自動車を運転する人が、シートベルトを締めなければいけない、覚せい剤を自己使用してはいけないという規制をするということは、他人の人権を侵害しているわけではないのに、その人の行動の自由に対して制約をかける、ということを意味しています。

ところで、自動車を運転したり、覚せい剤を自己使用すること自体は、その人の「人権」というよりも、一般的自由に属する事柄と考えられます。そうだとすると、法律でこれを制約することは可能と考えられますし、程度においても比例原則で説明できるように思われます。

シートベルトのケースでは、自身を守るという目的に対して、取られている手段も刑罰ではなく、行政的な取り締まりという軽度のものですし、覚せい剤のケースでは、人格の崩壊につながるというかなり深刻な事態に対して罰則をもってでも近づかせないようにする、ということはそれなりのバランスではないでしょうか。

人格の発展を毀損してしまう場合

ところで、憲法第18条は、「何人も、いかなる奴隷的拘束も受けない」と規定しています。

アメリカのように奴隷制度があったわけではありませんから、アメリカ合衆国憲法修正第13条のように、現にあった奴隷制度を廃止するという規定ではありません。ただ、日本でも、「監獄部屋」とか「人身売買」のような人格を無視した拘束の事例は過去に存在していました。不当に身体拘束を受けることは、人格の発展、あるいは人格そのものを毀損するものであることから禁止されているものです。また、内在的制約ということは考えられませんから、一切の例外を許さないもので、絶対的に禁止されるものと「解釈」されています。

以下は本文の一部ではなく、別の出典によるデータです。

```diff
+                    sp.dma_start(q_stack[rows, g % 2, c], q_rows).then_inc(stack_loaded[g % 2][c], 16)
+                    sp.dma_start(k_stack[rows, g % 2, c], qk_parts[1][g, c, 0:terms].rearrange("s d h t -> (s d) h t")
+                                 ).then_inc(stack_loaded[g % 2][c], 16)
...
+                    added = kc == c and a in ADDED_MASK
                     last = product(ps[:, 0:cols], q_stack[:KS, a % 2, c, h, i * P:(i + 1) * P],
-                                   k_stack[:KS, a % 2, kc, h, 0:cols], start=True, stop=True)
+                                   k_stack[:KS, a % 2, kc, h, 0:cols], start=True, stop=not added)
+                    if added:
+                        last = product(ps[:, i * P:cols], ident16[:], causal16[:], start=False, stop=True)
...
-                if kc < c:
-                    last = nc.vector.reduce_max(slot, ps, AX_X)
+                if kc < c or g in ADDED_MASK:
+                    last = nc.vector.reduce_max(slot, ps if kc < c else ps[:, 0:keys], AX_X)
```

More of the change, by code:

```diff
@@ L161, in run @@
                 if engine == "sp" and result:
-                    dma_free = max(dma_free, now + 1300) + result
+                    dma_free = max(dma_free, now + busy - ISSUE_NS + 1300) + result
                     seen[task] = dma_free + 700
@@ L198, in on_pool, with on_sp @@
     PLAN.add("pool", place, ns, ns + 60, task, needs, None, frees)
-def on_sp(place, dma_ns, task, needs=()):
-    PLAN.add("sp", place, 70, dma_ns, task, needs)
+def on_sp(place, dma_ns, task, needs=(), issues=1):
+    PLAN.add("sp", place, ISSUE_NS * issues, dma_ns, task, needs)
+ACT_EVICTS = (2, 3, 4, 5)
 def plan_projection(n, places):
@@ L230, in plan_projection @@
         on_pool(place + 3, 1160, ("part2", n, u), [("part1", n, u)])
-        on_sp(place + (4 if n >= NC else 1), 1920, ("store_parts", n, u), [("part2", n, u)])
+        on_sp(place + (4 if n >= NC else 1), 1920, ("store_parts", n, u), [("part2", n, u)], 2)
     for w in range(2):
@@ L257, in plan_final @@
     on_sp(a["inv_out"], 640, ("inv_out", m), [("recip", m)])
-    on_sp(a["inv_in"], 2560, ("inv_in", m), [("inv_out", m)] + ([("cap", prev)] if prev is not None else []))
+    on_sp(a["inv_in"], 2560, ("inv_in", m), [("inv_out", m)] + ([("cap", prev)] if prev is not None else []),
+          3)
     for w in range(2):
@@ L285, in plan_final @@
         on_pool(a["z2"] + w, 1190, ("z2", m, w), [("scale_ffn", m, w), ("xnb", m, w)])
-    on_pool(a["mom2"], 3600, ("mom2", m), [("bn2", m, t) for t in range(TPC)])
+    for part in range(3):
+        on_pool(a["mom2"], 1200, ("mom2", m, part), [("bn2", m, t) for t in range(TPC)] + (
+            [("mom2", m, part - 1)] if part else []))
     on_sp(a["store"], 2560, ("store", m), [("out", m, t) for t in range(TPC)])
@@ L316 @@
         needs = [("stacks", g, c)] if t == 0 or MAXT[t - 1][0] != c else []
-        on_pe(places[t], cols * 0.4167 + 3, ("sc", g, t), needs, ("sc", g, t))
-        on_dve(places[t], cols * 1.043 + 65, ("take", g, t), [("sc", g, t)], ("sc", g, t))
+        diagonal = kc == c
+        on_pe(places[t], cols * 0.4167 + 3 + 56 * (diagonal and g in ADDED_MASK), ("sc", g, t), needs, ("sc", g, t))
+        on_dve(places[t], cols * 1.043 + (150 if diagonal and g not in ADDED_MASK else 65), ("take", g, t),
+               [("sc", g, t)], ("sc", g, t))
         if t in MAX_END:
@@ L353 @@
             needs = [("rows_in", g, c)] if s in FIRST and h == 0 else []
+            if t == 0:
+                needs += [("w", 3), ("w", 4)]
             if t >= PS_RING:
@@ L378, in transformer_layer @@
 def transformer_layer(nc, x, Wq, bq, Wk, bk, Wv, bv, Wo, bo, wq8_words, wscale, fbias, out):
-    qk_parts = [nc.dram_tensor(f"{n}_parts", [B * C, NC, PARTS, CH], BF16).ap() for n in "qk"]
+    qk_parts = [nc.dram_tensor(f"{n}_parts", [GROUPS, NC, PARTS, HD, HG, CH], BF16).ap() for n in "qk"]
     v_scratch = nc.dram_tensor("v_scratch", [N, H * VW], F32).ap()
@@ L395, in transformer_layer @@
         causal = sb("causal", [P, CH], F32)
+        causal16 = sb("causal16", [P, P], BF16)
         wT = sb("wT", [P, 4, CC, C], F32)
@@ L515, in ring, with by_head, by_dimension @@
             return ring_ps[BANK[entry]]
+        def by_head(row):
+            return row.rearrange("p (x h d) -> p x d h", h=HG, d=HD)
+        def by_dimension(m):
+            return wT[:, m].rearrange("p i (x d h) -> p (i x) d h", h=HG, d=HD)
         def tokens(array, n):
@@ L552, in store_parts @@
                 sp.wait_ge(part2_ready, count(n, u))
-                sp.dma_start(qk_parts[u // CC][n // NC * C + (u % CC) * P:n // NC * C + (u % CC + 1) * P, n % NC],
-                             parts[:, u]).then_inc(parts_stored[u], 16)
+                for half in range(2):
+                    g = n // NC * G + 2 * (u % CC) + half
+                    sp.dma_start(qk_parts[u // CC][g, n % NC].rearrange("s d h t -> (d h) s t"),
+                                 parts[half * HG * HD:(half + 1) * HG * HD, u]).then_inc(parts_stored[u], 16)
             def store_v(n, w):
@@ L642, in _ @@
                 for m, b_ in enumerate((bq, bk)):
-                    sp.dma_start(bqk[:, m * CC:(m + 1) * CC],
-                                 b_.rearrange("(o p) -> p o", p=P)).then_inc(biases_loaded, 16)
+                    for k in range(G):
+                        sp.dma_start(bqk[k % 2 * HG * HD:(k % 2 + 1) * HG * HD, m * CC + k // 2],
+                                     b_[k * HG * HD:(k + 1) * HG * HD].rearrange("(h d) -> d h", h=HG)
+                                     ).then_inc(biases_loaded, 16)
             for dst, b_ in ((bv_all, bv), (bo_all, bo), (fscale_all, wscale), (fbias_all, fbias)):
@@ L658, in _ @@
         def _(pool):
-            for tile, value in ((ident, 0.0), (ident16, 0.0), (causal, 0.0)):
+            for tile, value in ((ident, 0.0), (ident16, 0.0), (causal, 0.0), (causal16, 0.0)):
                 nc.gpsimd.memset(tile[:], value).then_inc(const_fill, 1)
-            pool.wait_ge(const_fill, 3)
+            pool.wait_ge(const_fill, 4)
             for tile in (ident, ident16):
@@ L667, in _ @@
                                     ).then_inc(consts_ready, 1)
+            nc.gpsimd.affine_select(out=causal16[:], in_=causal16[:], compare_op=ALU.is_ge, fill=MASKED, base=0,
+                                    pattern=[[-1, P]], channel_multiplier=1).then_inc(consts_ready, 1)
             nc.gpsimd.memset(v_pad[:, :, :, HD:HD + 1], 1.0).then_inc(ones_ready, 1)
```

この規定は、国家権力がこのようなことをしてはならないのはあまりにも当然のことであることから、私人間にも直接適用されるものと考えられています。したがって、十分な判断能力を有する成人が任意で奴隷契約を結んだとしても、それは無効とされます。本人の意思を無視してでも、「それはあなたの人格を毀損するものだ」として国が介入して契約を無効とすると考えると、これも一種のパターナリズムといえます。

命を絶つ行為について

ところで、人格の発展を自ら毀損してしまうことの最たる例は、自死、自ら命を絶つことです。パターナリズムをいっさい否定してしまうと、判断能力のある者による熟慮の末の判断であれば、国家は干渉すべきではないということになります。

この考え方を徹底すれば、マンションの屋上から飛び降りようとしている人に対して、警察や消防が必死で思いとどまるように説得すること、ましてや救出することは、違法な行為、ということになるのが論理的です。だって、自己決定権に行政が干渉しているのですから。パターナリズムを全面的に否定すれば、このように考えることが理論的には一貫しているかもしれません。

そうだとすると、飛び降りを決行した人を救急車で病院へ搬送し、治療することも違法な行為ということになりますが、これはいかにも常識に反することのように思われます。人格の発展を自ら毀損してしまうことに干渉すること、この場合は自殺という究極的な人格の毀損に対して、それを思いとどまらせる、命を救出するという干渉を国はすることができるのだ、未成年者の場合に限らず、成人であっても、パターナリズムが働く場合というのは、あり得るのだと考えられます。

ところで、刑法には、自殺関与罪、同意殺人罪という犯罪が規定されています。先ほどの例は、自殺しようとしている人の意思に反して命を助けるケースでしたが、これは、自殺をしようとしている人の意思に従うというケースです。

第202条 人を教唆し、若しくは幇助して自殺させ、又は人をその嘱託を受け若しくはその承諾を得て殺した者は、6月以上7年以下の懲役又は禁錮に処する。

刑法

前段は、自殺を教唆つまりそそのかすこと、もしくは幇助、手助けした場合の、後段は、嘱託、つまりお願いされて、もしく承諾を得て殺人をした場合の規定です。

自殺罪、という規定はありません。もっとも、未遂ならいざ知らず、既遂に至れば、処罰すべき人はこの世にいないことになりますから、本人に関しては未遂犯処罰しかありえませんが……

自ら命を絶つことは犯罪ではない、ということは当たり前と思われるかもしれませんが、その感覚は、平和な世の中だからだと思います。軍国主義の世の中であれば、国民は国家に奉仕すべき立場ですし、貴重な兵力ですから、自ら命を絶つことは、国益を損じることになりえます。命だけでなく、自傷行為も、兵力として使い物にならなくする行為の場合がありますから、違法な行為になりえます。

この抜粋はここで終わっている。